Endowment Mortgage Services at Greg Vaughan

Endowment

Endowment mortgage policies…

Over 9 million endowment policies were sold by banks and insurance companies, with the promise that they would repay a mortgage loan. The risks were rarely mentioned and, quite simply, most people did not understand how they worked or what the alternatives were. Mis-selling was common and large losses is the result.

If you were sold an endowment mortgage, please contact me or read more below…

The endowment mortgage time-bomb…

Due to a combination of over-optimistic estimated maturity values at the point of sale, high charges and poor investment performance, over 85% of endowment funds will not produce a large enough lump sum to clear the mortgage debt.

The average shortfall is between £3,000 and £5,000 and is getting bigger each year as low interest rates and subdued stock markets are reducing investment returns and thus lowering the likely final payout. Independent financial analysts estimate that shortfalls could grow in the years to come and reach between 30% and 50% of the amount required to repay the loan. In other words, if your loan is £100,000 your endowment may fall short by between £30,000 and £50,000.

Endowment no longer in force…

You may still have lost out by having one at all, even if you have since surrendered the policy or made other changes to your mortgage.
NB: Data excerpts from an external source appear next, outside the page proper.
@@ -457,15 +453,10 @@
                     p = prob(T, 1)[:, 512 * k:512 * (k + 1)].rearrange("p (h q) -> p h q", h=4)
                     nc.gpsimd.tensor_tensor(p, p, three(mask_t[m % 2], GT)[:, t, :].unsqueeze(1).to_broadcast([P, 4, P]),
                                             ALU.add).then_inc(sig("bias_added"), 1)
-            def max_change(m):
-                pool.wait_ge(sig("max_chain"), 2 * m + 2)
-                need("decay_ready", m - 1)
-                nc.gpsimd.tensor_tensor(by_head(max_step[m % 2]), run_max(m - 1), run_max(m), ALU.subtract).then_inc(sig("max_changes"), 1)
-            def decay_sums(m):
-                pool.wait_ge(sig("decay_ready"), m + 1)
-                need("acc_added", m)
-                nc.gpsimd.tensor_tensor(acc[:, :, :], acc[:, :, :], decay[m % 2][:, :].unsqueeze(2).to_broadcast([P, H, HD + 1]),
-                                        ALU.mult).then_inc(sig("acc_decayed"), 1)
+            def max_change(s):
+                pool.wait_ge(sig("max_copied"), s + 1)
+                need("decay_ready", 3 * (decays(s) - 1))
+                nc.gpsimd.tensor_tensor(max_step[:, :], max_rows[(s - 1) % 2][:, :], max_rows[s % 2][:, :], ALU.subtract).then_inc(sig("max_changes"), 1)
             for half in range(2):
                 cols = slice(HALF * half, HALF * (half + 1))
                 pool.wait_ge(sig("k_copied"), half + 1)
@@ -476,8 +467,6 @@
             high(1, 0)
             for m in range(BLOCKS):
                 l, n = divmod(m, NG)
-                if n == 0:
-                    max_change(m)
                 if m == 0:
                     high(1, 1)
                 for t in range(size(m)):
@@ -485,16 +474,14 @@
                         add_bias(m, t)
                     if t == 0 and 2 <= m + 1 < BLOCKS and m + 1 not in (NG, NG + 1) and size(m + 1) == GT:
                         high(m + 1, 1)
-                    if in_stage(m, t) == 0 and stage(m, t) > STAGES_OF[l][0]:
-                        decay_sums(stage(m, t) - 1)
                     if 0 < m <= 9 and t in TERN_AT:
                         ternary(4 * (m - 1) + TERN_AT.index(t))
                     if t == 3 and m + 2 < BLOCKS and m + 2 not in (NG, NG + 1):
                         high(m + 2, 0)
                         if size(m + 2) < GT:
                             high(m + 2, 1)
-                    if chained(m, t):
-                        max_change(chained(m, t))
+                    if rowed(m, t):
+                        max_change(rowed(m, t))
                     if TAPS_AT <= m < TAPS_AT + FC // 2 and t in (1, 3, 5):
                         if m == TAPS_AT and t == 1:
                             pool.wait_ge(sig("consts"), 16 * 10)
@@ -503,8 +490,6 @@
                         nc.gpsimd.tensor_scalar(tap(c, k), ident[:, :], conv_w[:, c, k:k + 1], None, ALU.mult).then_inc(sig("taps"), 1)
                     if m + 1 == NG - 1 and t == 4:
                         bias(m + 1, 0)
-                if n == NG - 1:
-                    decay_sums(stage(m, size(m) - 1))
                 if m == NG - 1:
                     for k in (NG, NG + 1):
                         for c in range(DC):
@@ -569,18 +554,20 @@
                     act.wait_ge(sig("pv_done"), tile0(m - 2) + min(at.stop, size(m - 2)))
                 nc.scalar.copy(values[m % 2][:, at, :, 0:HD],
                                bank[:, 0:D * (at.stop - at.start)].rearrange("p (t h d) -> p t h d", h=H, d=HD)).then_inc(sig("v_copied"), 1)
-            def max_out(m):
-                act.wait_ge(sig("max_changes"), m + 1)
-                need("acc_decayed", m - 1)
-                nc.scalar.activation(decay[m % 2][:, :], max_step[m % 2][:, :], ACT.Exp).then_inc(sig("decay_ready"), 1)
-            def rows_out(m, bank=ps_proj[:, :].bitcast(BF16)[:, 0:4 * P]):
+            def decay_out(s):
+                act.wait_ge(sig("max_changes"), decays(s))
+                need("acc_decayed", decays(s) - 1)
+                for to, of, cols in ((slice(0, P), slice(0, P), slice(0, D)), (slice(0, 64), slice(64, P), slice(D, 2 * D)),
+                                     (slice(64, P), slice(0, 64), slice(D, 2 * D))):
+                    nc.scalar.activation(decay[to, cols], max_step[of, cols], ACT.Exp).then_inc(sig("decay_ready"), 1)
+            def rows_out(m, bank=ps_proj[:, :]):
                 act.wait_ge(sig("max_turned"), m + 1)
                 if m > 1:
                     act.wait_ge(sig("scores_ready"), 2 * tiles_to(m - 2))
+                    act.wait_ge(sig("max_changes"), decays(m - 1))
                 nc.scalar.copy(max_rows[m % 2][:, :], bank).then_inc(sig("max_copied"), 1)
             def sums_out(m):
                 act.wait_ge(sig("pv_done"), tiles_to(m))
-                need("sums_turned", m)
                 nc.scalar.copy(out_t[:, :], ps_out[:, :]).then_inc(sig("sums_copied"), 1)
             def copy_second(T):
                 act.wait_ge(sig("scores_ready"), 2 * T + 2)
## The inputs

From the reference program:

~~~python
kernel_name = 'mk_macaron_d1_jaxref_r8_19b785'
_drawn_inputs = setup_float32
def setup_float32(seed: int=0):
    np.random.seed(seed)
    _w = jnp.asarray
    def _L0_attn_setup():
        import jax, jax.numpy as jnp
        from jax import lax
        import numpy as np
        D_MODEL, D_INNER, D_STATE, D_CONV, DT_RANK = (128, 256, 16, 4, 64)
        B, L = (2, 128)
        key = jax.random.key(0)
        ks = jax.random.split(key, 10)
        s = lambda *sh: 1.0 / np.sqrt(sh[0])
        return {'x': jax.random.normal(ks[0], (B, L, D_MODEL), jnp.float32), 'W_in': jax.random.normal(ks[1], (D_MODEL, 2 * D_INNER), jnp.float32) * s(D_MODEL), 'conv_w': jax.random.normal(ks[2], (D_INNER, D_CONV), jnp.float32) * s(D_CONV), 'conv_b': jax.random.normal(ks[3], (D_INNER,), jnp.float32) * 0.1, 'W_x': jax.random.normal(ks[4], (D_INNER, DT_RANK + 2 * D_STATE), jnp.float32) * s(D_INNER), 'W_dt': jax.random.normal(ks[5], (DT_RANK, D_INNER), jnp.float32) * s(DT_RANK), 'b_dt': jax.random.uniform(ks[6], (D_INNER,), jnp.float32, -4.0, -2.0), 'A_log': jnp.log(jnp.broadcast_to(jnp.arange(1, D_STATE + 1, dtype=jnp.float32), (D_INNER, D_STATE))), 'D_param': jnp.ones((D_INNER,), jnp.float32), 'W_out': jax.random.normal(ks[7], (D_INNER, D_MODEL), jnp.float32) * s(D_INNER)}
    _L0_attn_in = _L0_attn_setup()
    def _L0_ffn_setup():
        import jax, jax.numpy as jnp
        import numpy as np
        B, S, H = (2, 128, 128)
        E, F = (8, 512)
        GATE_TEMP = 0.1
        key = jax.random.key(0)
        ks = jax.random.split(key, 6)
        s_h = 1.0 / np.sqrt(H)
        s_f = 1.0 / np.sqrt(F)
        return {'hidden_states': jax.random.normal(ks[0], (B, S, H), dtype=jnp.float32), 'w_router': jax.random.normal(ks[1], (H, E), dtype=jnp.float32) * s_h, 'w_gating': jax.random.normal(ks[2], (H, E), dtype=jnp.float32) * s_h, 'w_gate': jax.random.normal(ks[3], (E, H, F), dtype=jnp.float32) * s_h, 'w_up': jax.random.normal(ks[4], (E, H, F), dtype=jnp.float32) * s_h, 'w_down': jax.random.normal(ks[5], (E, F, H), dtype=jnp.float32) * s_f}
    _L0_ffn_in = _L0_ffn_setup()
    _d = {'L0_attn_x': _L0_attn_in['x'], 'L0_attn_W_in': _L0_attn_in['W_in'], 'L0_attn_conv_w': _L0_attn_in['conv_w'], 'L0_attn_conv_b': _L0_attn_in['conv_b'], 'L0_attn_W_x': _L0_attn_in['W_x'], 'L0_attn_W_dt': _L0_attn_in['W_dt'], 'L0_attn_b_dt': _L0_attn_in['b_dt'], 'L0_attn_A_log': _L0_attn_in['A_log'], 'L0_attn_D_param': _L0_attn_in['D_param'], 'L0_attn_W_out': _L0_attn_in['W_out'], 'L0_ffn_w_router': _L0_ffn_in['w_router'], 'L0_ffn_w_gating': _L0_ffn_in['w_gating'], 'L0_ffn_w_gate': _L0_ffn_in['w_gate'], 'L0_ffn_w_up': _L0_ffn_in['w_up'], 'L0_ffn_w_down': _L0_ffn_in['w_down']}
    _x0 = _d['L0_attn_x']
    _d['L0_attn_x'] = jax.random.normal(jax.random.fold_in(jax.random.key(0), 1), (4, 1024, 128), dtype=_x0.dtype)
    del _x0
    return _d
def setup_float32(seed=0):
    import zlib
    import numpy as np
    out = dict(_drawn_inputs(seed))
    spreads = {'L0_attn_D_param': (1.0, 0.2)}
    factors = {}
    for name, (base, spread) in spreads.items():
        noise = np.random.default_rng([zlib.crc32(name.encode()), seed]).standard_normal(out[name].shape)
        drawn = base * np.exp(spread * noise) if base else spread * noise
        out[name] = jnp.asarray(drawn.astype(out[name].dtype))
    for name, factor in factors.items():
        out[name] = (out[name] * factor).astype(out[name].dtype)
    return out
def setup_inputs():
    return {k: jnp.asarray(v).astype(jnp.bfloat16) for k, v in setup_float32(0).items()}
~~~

I particularly want to hear from people that have already replaced their endowment mortgage, as most don’t know they may be due compensation. If you have surrendered the policy already – or perhaps have kept it running just as a savings vehicle – you can still challenge the advice you received.  If you would have been better off without the endowment, you are entitled to claim your losses back. You do not still need an endowment mortgage to be running to be eligible for compensation.

Claiming compensation – the problem

The financial services industry regulator, the Financial Conduct Authority (FCA), won’t let you take your endowment company to task about poor investment performance. The FCA says firms are not to blame when investment returns are constrained by wider economic factors (such as falling stock markets and low interest rates) that are beyond their control.

Furthermore, as endowment policies have always relied upon investment performance, your endowment company will tell you that the policy inevitably carried a degree of risk. The company will not, therefore,  compensate you for poor performance.

 

The solution…

The first step to claiming compensation is to find out whether you were a victim of mis-selling. The term mis-selling is a common one within the financial services industry and it basically means that the sales process did not follow all the selling rules laid down by the industry regulator.

If you can demonstrate to the firm that the sales process didn’t follow the rules, then the company that sold your endowment mortgage will not be able to argue that it did everything necessary to make sure such an arrangement was suitable for you. And if it cannot do that then your policy will automatically be deemed to have been mis-sold, and this is the key to winning compensation. Only in the event of a mis-sale is the firm duty bound under Financial Conduct Authority rules to check if you have suffered a financial loss, and to pay you compensation if so. In the vast majority of cases such “loss assessments” confirm that compensation is due.